Extracted entries.
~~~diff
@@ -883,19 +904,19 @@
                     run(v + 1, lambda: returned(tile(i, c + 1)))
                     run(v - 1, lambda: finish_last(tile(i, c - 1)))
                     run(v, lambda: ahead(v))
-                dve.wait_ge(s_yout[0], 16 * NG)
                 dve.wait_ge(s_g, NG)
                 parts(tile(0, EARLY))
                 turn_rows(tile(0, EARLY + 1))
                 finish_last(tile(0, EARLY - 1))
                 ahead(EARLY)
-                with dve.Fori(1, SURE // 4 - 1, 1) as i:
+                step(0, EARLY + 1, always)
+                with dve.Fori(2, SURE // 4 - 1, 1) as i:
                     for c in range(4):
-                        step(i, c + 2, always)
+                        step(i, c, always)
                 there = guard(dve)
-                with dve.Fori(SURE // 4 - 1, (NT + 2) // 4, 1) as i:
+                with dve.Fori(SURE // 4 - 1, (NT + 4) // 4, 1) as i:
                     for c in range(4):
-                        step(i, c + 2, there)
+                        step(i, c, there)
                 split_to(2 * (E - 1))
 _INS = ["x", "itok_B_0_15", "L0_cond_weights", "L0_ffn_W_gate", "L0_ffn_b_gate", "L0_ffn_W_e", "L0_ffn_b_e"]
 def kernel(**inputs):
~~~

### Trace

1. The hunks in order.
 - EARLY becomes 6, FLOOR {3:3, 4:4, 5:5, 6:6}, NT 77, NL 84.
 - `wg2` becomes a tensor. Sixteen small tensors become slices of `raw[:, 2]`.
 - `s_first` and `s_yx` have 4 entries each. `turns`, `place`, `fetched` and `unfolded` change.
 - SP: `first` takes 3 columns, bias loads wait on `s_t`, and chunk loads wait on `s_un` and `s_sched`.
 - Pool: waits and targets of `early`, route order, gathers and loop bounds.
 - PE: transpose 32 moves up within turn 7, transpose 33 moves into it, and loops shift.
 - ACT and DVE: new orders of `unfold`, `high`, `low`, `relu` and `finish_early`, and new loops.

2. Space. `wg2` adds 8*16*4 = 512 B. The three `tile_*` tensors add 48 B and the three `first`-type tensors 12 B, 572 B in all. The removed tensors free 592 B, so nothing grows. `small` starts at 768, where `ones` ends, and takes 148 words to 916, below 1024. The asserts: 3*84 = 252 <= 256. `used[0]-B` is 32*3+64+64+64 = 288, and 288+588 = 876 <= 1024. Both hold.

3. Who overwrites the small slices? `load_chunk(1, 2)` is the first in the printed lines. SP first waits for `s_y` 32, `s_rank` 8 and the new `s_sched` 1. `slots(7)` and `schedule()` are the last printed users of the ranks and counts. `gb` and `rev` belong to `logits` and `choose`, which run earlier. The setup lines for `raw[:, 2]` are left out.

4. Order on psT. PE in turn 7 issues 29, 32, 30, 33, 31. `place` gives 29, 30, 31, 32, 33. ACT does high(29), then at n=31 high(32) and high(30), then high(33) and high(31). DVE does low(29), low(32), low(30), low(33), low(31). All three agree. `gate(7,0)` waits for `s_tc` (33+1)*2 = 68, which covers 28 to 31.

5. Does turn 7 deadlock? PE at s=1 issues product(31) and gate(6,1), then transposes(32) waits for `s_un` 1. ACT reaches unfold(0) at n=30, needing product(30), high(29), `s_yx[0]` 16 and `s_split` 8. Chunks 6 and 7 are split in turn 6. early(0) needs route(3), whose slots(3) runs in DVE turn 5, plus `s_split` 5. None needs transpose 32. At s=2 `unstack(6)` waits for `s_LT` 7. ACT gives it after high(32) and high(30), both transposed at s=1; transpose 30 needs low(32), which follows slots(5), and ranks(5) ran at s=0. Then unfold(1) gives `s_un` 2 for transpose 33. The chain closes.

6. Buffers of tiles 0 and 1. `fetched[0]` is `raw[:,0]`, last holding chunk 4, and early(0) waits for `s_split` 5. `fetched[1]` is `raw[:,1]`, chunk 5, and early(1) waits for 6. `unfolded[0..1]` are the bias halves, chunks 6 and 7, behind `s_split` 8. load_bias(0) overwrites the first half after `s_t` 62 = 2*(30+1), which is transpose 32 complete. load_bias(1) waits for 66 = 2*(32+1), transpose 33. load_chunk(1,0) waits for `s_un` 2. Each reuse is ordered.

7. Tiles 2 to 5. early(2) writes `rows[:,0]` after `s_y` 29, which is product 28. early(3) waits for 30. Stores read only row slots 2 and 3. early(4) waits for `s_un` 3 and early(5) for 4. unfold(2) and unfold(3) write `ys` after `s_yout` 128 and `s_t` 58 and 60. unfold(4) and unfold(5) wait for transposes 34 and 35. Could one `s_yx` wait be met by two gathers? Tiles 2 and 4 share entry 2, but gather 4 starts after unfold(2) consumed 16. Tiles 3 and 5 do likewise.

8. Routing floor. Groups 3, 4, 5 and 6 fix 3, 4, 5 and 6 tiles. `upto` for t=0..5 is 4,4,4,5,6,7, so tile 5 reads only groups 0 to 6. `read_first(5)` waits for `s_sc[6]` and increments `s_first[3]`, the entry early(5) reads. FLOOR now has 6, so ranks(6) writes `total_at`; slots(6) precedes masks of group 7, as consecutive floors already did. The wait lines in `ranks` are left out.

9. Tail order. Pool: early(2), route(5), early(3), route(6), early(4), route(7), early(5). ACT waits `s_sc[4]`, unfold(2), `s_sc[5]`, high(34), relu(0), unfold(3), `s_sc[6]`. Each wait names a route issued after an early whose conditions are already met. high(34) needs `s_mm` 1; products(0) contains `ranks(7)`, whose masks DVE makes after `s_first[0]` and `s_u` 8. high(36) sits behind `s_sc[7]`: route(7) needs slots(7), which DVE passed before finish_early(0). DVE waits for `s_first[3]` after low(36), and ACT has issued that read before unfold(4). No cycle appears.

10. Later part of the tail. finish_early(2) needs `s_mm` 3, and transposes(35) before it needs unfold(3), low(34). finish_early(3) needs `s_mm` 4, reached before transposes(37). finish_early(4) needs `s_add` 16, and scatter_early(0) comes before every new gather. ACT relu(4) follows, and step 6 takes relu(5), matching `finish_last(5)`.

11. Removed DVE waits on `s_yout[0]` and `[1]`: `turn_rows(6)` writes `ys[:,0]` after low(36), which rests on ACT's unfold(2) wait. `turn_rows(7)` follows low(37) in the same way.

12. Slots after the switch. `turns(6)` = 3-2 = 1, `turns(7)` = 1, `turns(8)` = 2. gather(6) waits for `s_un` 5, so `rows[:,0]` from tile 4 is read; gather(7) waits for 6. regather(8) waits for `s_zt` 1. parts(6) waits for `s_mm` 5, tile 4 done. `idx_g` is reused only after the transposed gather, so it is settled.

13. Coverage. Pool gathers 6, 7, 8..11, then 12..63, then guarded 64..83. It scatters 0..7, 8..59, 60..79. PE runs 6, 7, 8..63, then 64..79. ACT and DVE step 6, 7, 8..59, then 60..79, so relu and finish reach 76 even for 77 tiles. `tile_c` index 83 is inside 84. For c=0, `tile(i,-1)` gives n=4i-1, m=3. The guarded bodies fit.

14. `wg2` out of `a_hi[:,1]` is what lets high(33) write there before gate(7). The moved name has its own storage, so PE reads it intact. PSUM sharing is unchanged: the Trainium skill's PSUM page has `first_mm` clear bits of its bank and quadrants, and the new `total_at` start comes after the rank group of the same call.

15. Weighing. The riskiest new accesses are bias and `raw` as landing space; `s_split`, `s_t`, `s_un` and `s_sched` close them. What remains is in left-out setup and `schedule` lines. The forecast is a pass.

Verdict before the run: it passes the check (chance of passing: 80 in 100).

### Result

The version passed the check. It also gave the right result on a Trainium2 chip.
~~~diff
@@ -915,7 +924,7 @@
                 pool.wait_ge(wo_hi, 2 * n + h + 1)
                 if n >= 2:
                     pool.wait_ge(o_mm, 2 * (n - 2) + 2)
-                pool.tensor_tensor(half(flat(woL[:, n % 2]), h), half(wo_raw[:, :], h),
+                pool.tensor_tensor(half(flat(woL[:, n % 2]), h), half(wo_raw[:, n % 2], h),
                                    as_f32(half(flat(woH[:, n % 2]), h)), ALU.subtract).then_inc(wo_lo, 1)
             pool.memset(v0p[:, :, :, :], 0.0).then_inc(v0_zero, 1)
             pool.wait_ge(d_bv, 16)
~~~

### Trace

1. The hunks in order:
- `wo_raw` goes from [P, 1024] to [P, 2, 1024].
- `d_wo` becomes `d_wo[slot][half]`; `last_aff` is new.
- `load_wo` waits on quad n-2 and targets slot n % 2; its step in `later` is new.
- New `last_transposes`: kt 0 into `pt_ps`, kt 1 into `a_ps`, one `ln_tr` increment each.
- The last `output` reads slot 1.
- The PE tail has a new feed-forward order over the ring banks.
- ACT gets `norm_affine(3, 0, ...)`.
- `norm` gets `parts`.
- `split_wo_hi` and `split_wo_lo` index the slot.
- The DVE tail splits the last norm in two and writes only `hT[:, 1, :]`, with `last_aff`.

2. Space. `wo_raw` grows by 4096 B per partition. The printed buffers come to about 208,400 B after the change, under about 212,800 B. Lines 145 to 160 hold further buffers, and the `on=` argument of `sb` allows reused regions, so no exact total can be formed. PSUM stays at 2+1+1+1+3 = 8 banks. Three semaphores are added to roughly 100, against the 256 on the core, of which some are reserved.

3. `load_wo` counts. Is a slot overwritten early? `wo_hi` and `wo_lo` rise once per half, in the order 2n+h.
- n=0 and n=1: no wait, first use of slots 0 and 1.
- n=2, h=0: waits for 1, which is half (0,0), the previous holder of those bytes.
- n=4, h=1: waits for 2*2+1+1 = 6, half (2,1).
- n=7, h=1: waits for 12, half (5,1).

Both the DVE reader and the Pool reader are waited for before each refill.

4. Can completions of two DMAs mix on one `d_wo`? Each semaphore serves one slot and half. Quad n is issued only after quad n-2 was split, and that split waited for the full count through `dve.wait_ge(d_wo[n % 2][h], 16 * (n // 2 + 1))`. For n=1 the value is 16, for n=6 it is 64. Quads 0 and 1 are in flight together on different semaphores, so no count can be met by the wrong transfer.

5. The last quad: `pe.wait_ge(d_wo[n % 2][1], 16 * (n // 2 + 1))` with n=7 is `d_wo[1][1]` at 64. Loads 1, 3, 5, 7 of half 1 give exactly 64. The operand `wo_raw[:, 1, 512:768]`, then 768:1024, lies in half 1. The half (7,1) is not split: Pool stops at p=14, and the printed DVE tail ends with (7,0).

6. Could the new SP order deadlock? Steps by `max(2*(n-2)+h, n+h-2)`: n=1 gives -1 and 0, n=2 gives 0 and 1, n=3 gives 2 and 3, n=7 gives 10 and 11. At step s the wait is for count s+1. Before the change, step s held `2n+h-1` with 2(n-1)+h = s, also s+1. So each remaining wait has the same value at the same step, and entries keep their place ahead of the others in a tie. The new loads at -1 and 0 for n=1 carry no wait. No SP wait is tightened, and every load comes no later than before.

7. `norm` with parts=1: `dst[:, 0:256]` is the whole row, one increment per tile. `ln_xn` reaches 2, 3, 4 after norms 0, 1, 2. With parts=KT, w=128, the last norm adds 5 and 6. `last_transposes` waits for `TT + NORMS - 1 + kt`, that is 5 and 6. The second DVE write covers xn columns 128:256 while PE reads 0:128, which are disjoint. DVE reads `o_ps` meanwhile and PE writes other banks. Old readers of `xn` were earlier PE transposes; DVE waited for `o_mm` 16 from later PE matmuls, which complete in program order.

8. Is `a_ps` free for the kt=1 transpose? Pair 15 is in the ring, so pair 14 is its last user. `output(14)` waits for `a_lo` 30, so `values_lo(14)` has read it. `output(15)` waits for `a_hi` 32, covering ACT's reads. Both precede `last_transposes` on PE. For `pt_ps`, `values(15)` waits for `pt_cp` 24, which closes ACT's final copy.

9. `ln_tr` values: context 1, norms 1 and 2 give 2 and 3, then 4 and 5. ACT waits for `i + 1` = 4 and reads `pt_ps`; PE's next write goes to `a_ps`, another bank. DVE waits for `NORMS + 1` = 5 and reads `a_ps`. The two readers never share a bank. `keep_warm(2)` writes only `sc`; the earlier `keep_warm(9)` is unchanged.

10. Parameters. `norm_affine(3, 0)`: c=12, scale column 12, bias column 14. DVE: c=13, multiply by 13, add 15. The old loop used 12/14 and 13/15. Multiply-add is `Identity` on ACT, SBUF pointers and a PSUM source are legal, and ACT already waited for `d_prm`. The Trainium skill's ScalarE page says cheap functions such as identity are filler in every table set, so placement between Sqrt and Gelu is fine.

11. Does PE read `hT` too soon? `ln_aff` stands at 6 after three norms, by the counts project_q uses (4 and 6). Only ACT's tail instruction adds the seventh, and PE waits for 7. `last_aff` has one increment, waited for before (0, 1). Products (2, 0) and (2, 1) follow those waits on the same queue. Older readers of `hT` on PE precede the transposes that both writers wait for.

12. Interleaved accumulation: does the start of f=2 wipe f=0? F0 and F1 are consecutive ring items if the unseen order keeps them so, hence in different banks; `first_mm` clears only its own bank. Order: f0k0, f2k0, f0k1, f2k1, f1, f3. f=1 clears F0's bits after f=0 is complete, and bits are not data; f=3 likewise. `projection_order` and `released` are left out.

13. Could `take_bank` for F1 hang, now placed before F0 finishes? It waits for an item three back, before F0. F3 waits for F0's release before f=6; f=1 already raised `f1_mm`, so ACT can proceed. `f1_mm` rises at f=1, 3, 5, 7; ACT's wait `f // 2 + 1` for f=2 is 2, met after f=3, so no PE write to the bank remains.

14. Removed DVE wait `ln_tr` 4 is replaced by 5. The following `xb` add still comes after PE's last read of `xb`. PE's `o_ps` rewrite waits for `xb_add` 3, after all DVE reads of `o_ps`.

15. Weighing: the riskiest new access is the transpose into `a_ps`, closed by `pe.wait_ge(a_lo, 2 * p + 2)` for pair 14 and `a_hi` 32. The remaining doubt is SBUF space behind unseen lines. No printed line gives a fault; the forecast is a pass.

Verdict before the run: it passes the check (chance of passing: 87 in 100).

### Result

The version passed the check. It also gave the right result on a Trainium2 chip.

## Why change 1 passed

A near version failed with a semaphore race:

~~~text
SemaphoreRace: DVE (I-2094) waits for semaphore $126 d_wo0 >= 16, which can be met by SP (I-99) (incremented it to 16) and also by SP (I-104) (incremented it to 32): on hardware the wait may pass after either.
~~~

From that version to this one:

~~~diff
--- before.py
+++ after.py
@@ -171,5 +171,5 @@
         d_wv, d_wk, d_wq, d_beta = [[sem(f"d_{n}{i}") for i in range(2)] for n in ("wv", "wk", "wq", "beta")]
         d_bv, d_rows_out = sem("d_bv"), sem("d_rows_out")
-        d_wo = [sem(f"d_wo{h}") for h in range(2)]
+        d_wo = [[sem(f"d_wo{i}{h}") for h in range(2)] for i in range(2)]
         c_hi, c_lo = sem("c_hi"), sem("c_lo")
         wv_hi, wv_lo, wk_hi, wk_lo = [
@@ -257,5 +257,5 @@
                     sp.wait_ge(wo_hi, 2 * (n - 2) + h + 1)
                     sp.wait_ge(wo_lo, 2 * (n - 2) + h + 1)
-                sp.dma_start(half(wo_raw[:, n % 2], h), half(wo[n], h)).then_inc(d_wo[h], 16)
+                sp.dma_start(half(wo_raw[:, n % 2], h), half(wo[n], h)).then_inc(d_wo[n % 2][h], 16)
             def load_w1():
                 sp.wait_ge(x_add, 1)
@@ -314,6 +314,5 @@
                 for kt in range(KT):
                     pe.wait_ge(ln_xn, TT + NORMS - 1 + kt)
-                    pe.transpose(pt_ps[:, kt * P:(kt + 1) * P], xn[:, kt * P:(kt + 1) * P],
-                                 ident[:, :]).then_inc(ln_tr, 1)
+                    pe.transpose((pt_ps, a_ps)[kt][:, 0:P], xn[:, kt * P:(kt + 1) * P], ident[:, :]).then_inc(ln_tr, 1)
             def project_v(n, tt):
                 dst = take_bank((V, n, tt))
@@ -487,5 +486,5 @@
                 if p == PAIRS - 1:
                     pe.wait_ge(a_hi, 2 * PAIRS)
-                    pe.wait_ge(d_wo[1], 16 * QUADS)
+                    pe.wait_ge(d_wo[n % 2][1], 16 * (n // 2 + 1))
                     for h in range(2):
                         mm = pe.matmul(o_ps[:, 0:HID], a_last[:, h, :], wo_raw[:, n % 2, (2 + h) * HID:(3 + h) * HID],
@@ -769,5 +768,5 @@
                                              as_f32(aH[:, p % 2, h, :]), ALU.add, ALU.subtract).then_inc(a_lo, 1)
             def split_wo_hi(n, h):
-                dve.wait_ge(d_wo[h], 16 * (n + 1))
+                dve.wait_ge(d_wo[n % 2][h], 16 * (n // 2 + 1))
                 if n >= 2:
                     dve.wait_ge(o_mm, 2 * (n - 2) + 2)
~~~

Task to complete. Copy out the lines above exactly, beginning at the one that contains "14. Removed DVE" and ending at the one that contains "15. Weighing: the".

Written solution.
14. Removed DVE wait `ln_tr` 4 is replaced by 5. The following `xb` add still comes after PE's last read of `xb`. PE's `o_ps` rewrite waits for `xb_add` 3, after all DVE reads of `o_ps`.

15. Weighing: the riskiest new access is the transpose into `a_ps`, closed by `pe.wait_ge(a_lo, 2 * p + 2)` for pair 14 and `a_hi` 32. The remaining doubt is SBUF space behind unseen lines. No printed line gives a fault; the forecast is a pass.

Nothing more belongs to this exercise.